Someone brought the issue to my attention of this young woman who became an unwed mother in Egypt. I remember in my own lifetime when it was highly controversial in the US for a woman to have a child out of wedlock, though of course, it happened frequently. In the 1980s there was a serious effort in the media to remove any stigma from this, and it succeeded. The danger with this case, of course, is that the same thing will happen in Egypt, and then spread elsewhere.
On a social level, this is extremely deceitful. When you frame the discussion as one of “supporting” single mothers, and relieving them of the stigma of being unwed mothers, etc, you are, in fact, emasculating the men of the society. It is not, in my mind, a discussion of whether or not it is acceptable for women to be single mothers; it is a discussion of whether or not it is acceptable for men to abandon their children, to disappear from family life, to abdicate their role as husbands and fathers.
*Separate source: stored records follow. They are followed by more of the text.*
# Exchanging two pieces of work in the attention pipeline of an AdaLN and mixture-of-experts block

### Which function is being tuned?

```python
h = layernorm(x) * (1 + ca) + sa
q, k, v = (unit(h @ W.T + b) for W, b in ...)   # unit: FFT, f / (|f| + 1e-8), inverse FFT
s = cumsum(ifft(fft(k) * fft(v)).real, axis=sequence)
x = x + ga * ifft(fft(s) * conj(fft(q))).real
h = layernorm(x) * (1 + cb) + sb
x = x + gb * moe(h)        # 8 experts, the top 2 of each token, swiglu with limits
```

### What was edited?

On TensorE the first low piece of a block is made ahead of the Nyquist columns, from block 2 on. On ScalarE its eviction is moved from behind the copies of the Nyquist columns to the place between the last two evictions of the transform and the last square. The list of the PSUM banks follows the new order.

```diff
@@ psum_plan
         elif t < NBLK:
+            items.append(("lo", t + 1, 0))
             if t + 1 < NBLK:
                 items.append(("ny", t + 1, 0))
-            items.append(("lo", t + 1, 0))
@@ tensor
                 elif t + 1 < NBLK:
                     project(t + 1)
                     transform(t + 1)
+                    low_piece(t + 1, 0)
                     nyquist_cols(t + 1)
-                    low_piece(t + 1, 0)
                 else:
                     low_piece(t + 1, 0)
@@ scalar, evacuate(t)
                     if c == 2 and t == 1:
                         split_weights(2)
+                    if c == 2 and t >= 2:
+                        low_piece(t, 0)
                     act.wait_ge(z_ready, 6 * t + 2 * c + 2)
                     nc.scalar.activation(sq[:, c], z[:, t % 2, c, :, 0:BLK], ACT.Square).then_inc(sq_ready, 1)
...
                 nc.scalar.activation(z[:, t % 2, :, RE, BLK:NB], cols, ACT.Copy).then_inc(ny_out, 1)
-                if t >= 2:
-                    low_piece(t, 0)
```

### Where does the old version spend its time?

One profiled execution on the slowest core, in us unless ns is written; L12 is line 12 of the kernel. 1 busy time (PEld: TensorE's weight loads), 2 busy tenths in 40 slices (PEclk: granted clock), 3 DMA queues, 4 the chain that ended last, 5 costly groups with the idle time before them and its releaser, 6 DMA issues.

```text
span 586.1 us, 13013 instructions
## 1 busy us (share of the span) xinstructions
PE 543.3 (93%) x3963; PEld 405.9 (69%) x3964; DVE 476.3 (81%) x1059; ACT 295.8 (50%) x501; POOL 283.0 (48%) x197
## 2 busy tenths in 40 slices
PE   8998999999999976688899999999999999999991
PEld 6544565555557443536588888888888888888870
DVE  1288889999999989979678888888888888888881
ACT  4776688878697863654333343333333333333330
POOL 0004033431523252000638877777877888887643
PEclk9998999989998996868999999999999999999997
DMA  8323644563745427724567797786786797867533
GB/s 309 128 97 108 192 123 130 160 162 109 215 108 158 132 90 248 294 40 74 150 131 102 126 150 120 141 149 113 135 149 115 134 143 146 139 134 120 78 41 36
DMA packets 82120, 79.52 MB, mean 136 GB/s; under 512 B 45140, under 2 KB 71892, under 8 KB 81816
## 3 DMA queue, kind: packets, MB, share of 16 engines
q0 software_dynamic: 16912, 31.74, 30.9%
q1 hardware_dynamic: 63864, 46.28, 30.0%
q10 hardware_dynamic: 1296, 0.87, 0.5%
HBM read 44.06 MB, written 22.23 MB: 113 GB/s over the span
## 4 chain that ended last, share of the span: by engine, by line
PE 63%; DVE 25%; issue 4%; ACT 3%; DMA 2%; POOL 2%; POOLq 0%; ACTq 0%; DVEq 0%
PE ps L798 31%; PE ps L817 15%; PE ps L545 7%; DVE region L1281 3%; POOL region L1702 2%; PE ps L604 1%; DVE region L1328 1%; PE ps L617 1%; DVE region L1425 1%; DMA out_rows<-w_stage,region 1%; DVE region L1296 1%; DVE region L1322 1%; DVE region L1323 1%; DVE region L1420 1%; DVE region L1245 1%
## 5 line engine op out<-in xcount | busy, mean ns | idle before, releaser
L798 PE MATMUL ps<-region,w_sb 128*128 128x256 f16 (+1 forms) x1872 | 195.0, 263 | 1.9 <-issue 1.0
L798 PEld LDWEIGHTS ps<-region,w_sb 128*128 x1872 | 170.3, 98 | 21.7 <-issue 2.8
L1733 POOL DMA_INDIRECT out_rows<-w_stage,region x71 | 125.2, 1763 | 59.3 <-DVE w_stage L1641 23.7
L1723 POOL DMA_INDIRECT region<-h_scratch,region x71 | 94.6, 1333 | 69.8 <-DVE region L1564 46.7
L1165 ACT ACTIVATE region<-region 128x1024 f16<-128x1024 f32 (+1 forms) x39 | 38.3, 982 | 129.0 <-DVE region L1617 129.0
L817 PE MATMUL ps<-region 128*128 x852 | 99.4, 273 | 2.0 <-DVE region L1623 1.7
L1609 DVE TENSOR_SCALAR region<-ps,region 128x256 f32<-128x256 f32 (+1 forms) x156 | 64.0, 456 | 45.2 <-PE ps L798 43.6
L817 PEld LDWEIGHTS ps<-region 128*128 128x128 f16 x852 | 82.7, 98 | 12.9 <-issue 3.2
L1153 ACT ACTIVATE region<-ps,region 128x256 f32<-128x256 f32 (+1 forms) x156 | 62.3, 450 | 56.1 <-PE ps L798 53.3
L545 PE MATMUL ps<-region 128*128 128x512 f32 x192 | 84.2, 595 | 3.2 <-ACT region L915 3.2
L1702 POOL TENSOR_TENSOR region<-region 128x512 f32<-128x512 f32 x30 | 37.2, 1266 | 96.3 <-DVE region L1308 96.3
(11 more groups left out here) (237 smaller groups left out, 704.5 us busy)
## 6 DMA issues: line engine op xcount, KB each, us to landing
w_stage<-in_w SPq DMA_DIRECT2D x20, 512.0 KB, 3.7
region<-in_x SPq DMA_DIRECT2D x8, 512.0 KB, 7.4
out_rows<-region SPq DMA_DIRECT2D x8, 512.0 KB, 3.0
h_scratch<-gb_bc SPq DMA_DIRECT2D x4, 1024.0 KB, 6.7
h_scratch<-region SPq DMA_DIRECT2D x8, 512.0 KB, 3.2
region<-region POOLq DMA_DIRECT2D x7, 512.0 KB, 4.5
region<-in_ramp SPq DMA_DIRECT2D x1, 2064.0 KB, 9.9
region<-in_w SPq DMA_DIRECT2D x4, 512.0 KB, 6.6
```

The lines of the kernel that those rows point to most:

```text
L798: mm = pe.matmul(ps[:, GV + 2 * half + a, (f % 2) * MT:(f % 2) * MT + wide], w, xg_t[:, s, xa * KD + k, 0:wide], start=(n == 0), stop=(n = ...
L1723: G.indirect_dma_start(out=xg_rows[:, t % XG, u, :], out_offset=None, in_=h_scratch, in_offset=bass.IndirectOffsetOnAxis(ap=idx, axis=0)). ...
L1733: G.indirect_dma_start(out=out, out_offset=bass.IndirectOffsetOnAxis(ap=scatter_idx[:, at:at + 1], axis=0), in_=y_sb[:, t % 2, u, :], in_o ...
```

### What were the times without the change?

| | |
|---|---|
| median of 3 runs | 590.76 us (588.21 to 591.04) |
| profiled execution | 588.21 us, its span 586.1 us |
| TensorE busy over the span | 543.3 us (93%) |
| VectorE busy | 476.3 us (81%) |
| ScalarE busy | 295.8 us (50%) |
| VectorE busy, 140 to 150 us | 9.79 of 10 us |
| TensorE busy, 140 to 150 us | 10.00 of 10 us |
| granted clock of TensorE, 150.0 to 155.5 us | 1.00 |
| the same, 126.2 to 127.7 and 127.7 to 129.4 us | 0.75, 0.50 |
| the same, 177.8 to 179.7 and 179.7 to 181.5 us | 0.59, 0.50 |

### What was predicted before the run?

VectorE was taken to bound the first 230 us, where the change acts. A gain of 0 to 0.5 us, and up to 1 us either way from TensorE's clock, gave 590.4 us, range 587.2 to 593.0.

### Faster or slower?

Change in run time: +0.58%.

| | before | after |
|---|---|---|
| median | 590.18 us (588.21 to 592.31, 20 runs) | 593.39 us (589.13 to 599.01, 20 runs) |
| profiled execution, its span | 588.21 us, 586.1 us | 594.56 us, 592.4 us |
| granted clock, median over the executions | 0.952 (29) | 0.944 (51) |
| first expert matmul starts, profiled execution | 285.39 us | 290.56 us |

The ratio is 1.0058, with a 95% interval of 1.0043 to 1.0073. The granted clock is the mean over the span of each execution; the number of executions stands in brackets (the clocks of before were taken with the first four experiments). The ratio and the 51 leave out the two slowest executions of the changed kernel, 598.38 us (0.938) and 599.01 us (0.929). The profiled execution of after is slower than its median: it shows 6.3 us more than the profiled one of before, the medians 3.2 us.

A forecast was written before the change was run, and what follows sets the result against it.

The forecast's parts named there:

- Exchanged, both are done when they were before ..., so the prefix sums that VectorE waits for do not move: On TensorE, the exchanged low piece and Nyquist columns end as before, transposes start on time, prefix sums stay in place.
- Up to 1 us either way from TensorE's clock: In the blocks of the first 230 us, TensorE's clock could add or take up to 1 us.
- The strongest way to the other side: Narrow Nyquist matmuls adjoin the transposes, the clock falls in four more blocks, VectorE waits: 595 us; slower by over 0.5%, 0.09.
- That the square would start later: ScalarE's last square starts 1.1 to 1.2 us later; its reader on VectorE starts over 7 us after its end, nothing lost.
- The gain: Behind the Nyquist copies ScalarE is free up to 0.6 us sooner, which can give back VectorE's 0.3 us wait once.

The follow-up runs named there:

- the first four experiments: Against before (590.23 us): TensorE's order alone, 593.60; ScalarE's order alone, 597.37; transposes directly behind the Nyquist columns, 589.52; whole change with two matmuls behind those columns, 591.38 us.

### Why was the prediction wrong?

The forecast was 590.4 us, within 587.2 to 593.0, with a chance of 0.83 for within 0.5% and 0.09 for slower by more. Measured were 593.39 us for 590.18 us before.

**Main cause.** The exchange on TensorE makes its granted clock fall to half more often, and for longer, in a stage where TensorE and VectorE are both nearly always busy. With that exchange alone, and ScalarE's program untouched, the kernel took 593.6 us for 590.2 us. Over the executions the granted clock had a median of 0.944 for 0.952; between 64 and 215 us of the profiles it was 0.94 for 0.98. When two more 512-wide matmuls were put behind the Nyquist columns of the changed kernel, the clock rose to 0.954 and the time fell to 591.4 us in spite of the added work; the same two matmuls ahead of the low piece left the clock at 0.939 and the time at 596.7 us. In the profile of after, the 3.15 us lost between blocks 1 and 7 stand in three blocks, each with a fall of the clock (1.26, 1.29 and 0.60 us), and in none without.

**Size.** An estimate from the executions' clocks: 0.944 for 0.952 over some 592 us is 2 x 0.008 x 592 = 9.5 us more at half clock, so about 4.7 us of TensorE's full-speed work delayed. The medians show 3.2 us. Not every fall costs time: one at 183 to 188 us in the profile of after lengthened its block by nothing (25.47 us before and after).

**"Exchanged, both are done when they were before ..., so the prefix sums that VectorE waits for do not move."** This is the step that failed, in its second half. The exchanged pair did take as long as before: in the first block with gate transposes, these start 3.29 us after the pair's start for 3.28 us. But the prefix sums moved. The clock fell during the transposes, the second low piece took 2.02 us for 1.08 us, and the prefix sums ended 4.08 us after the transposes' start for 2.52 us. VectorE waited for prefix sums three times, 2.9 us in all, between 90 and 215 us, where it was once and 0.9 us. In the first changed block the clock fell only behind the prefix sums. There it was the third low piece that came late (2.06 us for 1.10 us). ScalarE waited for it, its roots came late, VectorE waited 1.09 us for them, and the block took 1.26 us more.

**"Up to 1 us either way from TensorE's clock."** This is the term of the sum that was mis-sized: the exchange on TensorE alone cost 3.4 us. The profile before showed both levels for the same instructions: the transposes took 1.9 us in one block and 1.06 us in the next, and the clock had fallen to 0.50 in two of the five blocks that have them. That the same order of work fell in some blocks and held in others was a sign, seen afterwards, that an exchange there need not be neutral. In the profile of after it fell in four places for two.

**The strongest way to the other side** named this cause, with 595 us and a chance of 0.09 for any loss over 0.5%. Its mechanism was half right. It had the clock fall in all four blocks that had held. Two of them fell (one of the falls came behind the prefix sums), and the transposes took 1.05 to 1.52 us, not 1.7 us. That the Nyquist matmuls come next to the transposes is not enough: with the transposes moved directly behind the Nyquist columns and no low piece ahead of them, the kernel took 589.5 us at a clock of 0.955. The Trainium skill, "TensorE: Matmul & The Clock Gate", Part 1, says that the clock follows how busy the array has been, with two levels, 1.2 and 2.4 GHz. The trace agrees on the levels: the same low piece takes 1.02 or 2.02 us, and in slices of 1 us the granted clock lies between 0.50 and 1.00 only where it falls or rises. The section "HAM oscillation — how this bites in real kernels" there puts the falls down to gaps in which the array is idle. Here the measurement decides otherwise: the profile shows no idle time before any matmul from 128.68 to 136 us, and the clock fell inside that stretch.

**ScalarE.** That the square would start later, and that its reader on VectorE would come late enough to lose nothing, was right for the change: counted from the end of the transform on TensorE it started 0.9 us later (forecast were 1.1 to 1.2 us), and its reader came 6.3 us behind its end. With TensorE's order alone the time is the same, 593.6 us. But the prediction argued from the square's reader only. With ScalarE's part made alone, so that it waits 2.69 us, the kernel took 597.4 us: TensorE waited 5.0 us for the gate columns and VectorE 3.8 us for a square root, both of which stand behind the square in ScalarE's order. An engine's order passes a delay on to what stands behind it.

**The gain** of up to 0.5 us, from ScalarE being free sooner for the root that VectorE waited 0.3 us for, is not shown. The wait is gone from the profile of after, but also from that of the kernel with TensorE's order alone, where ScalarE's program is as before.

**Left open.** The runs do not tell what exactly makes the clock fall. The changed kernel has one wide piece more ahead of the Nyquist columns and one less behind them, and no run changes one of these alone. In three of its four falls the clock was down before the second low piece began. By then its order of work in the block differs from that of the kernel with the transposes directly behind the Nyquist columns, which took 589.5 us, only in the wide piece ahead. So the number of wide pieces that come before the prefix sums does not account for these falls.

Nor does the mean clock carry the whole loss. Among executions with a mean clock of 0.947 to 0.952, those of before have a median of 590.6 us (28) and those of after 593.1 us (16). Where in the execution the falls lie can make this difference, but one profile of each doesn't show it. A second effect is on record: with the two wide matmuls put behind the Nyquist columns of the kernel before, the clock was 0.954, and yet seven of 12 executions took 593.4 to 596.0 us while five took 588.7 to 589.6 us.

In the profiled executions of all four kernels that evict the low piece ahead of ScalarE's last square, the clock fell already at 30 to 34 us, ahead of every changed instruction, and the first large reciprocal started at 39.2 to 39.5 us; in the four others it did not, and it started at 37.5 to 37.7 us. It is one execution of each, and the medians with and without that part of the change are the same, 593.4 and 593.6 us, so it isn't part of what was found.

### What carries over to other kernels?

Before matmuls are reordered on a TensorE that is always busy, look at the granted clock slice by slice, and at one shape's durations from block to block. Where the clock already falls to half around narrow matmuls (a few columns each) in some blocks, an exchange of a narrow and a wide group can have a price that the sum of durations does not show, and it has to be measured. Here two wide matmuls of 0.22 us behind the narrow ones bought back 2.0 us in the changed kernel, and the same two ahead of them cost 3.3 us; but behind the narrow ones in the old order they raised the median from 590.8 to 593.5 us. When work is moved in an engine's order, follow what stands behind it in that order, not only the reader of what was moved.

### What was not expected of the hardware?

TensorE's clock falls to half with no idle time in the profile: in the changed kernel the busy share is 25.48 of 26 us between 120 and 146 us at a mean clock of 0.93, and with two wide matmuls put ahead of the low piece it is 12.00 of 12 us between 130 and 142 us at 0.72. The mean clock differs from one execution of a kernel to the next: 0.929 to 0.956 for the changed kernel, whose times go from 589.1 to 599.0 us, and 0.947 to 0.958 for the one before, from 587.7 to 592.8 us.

Aside from the cultural and religious impact of this, on a practical level, the effect is greater poverty, insecurity, and disadvantage for the children. My parents divorced when I was very young, so I was raised by my mother, and yes, it is a continuous and often desperate financial struggle If you “support” the “right” of women to be unwed mothers, you are supporting the idea of sentencing children to a great deal of suffering, anxiety, instability, and hardship. And, of course, this has a tremendously negative impact on society as a whole over time.
Men are supposed to be “Qwwaam” over their families; responsible, protective, stabilizing. When they abdicate this role, frankly, society falls apart. If you normalize sex outside of marriage, you are trivializing the appropriate role of men. Obviously, zina is consequently an extremely grave matter in the Shari’ah.
This issue should not become a polarization between whether you support this girl or despise her. Many of the people condemning her are, no doubt, engaging in the same thing she and her boyfriend were engaging in. People succumb to temptation, and neither men nor women have a temptation in life greater than each other. But we are commanded to help one another in righteousness; we are supposed to reinforce our collective aspirational religious and moral values; to help each other be as good as we hope to be. We have to resist the normalization of zina in society; there is perhaps no mistake we can make that has greater, more profound, or more far-reaching, epidemic consequences.